FW: [PATCH] Stop packet_recv greediness, stop using event_add_timed

Sam Liddicott sam at liddicott.com
Tue May 19 06:43:35 GMT 2009

Volker Lendecke wrote:
> On Tue, May 19, 2009 at 07:06:06AM +0100, Sam Liddicott wrote:
>> The ordering isn't purely dependant on eventlib.
>> Currently the ordering is
>> 1. Expire timers (and 0 timers)
>> 2. Socket fd, client decides if read or write takes priority.
>> 3. Timers that timed out while waiting for (2) are picked
>> up as (1) next time around.
>> It's not even really a timed event, it just uses timed
>> events to implement.

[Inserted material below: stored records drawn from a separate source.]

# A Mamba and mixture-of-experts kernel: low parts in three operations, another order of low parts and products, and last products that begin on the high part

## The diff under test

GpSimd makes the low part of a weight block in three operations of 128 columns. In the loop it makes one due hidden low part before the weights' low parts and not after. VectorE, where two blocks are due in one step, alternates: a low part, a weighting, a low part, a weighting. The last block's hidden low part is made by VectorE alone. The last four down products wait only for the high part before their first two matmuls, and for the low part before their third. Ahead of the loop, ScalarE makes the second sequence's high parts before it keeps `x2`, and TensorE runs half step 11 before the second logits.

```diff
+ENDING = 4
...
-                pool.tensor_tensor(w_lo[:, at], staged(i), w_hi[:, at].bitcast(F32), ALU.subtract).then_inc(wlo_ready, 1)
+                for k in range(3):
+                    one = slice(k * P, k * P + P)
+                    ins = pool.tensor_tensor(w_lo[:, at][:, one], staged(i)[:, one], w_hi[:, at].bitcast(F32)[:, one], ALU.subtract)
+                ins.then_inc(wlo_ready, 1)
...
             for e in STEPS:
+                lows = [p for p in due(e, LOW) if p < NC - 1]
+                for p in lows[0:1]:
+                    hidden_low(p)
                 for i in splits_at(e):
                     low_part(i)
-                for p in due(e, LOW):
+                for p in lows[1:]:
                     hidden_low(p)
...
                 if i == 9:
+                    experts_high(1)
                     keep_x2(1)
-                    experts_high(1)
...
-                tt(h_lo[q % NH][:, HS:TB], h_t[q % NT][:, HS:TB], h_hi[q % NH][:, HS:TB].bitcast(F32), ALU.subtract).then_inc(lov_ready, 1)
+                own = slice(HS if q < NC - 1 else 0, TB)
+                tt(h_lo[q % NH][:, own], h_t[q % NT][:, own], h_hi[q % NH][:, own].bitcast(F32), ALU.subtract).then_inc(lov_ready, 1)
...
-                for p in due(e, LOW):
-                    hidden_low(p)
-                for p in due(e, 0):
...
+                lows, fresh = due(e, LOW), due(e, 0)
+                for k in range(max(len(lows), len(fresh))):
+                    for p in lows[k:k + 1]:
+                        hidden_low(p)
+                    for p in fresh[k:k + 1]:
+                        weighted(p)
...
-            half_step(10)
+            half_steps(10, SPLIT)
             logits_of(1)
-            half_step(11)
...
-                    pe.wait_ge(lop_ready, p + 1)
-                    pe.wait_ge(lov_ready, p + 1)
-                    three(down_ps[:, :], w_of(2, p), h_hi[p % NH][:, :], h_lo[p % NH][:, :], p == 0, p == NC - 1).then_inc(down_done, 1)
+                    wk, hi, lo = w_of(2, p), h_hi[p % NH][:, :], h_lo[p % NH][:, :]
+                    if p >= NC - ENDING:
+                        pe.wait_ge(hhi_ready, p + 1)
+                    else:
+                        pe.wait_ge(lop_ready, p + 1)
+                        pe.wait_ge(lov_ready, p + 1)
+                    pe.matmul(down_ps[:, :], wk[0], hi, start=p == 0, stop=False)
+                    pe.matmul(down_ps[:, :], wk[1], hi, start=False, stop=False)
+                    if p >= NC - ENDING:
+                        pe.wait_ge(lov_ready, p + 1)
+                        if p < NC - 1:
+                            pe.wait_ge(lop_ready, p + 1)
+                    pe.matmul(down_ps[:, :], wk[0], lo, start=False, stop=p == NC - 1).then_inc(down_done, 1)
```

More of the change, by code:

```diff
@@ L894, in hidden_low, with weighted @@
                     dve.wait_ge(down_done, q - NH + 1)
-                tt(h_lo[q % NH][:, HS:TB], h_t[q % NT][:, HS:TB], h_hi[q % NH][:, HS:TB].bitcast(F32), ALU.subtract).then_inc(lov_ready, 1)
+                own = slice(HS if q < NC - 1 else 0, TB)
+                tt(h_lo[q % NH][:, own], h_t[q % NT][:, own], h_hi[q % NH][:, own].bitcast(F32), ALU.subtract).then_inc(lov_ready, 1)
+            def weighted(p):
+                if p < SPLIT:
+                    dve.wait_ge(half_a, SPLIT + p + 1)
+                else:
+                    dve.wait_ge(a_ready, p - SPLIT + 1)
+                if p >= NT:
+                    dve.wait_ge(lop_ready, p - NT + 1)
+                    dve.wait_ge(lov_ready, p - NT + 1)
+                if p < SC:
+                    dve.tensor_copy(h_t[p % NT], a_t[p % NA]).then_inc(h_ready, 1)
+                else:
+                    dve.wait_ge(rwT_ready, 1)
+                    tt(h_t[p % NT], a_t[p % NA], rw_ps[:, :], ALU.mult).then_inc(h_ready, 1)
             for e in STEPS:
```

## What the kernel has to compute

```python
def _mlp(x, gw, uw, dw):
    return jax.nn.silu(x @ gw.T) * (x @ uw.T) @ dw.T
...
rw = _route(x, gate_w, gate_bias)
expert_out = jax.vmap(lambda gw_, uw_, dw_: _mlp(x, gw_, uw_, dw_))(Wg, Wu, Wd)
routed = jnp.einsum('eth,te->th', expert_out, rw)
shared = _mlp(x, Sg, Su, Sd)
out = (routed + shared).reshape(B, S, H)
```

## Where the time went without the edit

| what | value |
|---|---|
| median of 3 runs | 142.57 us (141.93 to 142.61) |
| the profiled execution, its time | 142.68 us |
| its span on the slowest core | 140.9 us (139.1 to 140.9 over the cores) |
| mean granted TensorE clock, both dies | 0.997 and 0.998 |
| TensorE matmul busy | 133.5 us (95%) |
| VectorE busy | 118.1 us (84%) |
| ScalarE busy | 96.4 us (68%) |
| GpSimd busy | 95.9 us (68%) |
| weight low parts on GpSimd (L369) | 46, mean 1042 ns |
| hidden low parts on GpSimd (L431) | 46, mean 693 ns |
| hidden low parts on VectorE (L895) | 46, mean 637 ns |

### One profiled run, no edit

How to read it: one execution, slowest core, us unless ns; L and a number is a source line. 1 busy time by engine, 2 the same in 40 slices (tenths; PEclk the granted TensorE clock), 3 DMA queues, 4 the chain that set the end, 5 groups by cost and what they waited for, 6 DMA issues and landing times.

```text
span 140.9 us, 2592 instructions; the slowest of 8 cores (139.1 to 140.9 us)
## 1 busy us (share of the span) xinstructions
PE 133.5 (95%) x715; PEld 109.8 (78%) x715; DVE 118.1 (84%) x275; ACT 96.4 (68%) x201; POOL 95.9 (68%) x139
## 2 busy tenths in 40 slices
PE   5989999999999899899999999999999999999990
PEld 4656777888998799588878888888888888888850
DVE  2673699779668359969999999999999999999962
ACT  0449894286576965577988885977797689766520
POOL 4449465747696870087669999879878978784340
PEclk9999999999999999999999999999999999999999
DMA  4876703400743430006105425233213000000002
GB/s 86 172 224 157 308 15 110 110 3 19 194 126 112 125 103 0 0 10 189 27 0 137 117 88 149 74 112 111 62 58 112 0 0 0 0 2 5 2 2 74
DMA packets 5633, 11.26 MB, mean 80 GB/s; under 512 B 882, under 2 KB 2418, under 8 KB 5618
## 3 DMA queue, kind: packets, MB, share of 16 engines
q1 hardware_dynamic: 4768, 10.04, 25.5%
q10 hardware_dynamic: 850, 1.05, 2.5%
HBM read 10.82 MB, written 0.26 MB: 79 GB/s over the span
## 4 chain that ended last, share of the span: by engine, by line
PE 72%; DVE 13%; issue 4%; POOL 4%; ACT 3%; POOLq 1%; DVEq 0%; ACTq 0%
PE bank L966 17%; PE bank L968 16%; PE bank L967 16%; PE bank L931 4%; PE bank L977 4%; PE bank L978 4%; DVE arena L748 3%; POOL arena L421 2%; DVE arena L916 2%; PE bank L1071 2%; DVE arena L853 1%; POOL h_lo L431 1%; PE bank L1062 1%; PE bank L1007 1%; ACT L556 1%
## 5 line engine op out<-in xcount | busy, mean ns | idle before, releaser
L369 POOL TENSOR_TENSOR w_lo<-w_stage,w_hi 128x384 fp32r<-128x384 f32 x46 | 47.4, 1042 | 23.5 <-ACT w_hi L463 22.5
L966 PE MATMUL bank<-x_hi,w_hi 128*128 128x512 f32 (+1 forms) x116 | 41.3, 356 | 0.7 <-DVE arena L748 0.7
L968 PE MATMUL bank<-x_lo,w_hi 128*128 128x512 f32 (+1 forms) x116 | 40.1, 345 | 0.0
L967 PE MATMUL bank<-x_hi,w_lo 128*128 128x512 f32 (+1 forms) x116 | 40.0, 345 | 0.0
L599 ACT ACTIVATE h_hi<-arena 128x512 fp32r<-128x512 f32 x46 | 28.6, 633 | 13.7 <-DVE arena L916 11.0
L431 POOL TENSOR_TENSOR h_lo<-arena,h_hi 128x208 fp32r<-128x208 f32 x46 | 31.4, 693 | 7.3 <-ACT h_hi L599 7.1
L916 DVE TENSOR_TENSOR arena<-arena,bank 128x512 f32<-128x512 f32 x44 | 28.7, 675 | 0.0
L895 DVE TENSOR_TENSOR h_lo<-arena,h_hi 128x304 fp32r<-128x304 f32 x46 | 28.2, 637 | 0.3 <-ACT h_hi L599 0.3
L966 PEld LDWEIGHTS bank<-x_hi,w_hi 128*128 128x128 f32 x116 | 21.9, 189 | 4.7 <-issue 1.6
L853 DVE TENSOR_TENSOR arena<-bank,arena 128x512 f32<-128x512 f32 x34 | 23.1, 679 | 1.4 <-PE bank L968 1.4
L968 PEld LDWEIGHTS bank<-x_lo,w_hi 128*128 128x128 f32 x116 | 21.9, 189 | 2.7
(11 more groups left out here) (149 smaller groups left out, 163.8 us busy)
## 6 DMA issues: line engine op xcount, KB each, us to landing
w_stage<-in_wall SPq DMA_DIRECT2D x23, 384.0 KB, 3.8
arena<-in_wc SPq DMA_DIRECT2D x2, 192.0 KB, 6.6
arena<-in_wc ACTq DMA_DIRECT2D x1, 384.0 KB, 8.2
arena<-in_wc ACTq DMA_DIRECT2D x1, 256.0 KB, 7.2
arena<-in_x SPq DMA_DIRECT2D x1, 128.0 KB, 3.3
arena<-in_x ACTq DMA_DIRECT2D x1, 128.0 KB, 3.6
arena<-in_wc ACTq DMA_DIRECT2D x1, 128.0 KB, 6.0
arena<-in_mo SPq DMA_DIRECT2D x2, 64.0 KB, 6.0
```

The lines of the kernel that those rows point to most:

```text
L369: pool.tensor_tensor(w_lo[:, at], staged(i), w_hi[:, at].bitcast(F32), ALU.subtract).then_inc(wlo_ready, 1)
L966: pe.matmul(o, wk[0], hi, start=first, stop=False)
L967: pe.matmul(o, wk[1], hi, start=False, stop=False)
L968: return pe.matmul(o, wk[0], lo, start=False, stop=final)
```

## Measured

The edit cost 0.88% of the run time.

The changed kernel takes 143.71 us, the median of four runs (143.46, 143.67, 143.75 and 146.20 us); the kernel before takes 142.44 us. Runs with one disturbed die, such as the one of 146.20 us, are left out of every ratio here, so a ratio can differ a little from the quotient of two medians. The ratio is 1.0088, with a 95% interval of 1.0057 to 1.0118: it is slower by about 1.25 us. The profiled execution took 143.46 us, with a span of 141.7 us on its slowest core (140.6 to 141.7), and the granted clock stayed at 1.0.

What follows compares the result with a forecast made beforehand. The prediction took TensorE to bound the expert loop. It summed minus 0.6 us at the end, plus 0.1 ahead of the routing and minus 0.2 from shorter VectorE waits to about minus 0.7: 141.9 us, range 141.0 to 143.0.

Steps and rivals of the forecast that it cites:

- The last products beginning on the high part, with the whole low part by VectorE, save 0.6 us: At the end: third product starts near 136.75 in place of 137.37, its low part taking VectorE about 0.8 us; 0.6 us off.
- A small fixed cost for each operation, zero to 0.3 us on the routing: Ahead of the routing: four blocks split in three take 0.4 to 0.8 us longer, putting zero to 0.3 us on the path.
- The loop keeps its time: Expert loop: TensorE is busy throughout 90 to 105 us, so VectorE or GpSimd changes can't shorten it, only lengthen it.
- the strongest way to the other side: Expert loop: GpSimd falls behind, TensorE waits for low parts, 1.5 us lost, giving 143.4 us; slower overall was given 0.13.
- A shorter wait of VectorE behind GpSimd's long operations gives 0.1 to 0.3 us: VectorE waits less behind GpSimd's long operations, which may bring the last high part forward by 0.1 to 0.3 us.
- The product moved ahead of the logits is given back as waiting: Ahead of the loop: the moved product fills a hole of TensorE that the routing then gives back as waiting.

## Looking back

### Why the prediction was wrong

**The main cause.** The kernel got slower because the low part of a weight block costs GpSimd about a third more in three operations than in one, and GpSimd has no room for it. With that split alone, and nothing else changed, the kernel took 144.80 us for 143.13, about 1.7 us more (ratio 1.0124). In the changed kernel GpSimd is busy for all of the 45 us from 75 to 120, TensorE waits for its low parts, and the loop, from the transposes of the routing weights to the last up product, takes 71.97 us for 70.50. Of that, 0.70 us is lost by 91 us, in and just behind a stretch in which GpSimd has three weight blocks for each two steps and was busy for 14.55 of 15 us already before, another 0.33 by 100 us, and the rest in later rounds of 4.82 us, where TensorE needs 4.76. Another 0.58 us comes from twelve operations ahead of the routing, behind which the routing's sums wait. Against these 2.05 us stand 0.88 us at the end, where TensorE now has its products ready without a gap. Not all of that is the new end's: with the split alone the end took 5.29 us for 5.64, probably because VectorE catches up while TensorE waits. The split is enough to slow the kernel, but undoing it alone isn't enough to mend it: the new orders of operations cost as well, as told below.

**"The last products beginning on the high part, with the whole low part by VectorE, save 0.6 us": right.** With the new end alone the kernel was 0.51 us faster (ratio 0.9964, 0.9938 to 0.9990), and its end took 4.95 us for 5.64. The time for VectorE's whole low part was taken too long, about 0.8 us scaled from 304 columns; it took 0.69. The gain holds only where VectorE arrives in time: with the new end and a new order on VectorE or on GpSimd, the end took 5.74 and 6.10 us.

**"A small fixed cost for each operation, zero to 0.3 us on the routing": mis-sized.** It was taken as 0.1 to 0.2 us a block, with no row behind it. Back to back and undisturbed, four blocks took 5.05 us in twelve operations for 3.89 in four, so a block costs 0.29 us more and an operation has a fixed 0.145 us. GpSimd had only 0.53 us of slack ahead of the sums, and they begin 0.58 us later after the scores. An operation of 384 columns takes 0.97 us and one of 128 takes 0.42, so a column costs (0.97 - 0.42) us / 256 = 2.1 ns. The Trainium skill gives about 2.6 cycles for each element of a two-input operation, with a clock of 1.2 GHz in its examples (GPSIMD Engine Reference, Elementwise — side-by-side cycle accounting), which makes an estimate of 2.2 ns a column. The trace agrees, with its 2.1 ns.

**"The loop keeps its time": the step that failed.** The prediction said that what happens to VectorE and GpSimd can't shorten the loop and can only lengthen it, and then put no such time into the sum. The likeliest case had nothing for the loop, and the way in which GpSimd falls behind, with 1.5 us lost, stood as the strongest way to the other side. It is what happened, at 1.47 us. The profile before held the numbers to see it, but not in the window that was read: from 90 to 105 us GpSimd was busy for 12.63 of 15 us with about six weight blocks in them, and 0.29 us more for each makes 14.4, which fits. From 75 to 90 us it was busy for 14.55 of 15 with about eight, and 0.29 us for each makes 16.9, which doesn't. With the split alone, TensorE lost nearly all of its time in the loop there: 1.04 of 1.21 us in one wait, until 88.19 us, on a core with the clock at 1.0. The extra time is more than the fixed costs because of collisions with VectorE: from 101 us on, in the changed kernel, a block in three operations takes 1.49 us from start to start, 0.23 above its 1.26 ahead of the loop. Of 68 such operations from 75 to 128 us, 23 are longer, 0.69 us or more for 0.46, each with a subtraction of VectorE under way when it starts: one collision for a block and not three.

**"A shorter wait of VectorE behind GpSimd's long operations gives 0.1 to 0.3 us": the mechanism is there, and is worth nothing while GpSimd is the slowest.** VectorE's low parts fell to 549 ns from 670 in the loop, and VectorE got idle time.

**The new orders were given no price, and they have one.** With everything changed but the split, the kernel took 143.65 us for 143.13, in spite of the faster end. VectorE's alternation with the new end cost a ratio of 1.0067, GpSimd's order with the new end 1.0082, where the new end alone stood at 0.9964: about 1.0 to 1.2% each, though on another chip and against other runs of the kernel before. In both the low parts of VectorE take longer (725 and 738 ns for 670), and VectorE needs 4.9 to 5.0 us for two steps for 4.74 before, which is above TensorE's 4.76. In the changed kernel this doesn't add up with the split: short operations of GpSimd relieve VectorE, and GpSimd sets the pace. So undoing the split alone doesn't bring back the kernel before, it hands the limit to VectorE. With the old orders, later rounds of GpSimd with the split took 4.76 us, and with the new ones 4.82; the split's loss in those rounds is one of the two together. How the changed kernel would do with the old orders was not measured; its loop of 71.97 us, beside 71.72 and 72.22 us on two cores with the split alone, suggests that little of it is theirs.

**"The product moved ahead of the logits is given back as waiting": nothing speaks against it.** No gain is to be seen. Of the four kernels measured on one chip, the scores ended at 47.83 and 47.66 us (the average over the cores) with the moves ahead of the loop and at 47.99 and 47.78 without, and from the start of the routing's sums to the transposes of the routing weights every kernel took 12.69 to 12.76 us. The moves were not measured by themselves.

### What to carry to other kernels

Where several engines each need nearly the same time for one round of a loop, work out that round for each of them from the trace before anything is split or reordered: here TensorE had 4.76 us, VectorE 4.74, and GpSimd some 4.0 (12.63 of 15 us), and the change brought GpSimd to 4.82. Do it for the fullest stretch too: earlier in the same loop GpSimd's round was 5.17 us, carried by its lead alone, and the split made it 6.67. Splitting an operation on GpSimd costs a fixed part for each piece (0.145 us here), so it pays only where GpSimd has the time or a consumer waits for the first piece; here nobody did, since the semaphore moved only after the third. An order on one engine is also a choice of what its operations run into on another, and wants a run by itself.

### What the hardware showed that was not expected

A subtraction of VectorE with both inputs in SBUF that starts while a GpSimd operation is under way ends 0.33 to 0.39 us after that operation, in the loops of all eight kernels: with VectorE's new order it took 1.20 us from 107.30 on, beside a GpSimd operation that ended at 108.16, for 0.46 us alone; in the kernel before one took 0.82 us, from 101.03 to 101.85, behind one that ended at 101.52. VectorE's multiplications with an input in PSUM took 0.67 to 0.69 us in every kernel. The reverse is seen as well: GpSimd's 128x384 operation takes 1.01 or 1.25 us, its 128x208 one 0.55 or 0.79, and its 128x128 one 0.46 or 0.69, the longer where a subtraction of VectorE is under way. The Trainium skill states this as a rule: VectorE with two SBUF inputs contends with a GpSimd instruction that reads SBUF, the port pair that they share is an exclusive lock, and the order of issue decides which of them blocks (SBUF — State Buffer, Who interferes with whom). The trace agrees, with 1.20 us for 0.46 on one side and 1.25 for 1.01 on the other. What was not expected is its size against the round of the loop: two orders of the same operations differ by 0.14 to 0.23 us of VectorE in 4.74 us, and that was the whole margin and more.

In the ordering it needs to be
>> implemented at the same priority as socket reads - which
>> for server sockets is after socket writes, and for client
>> sockets is before socket writes. So packet_recv or tevent
>> can't know how to prioritize it, only the socket owner
>> knows.
>> Consider that I didn't address the DOS scenario Volker
>> raised on IRC, so perhaps if instead of trying to leave
>> one byte, what if I try to read only the correct number of
>> bytes? This means reading a very few bytes until the
>> socket owner can work out how many should be read.
>> Of course such a patch would be almost identical, but this
>> time it would follow a less obnoxious strategy and also
>> avoid DOS.
>> What do you think?
> For this as said on irc I'd like to see a speed comparison.
/me bangs head on floor.

I know, but as my patches seem to get rejected for reasons other than 
they don't do what they say they do I thought I'd rather tackle the 
rejection problem first.

I don't really want to spend time getting data only to find that I got 
the wrong data and when I get the right data to find it's the wrong patch.

We'd already considered A Bartletts suggestions, and how it doesn't 
work; we'd considered adding extra fields to libevent so that the 
consumer can signify that it didn't consume all of the data even though 
it may have read all of the data - so that libevent could fake a select 
on it; and this would be better than using a timer to fake it, but it 
would also be very intrusive and complicated.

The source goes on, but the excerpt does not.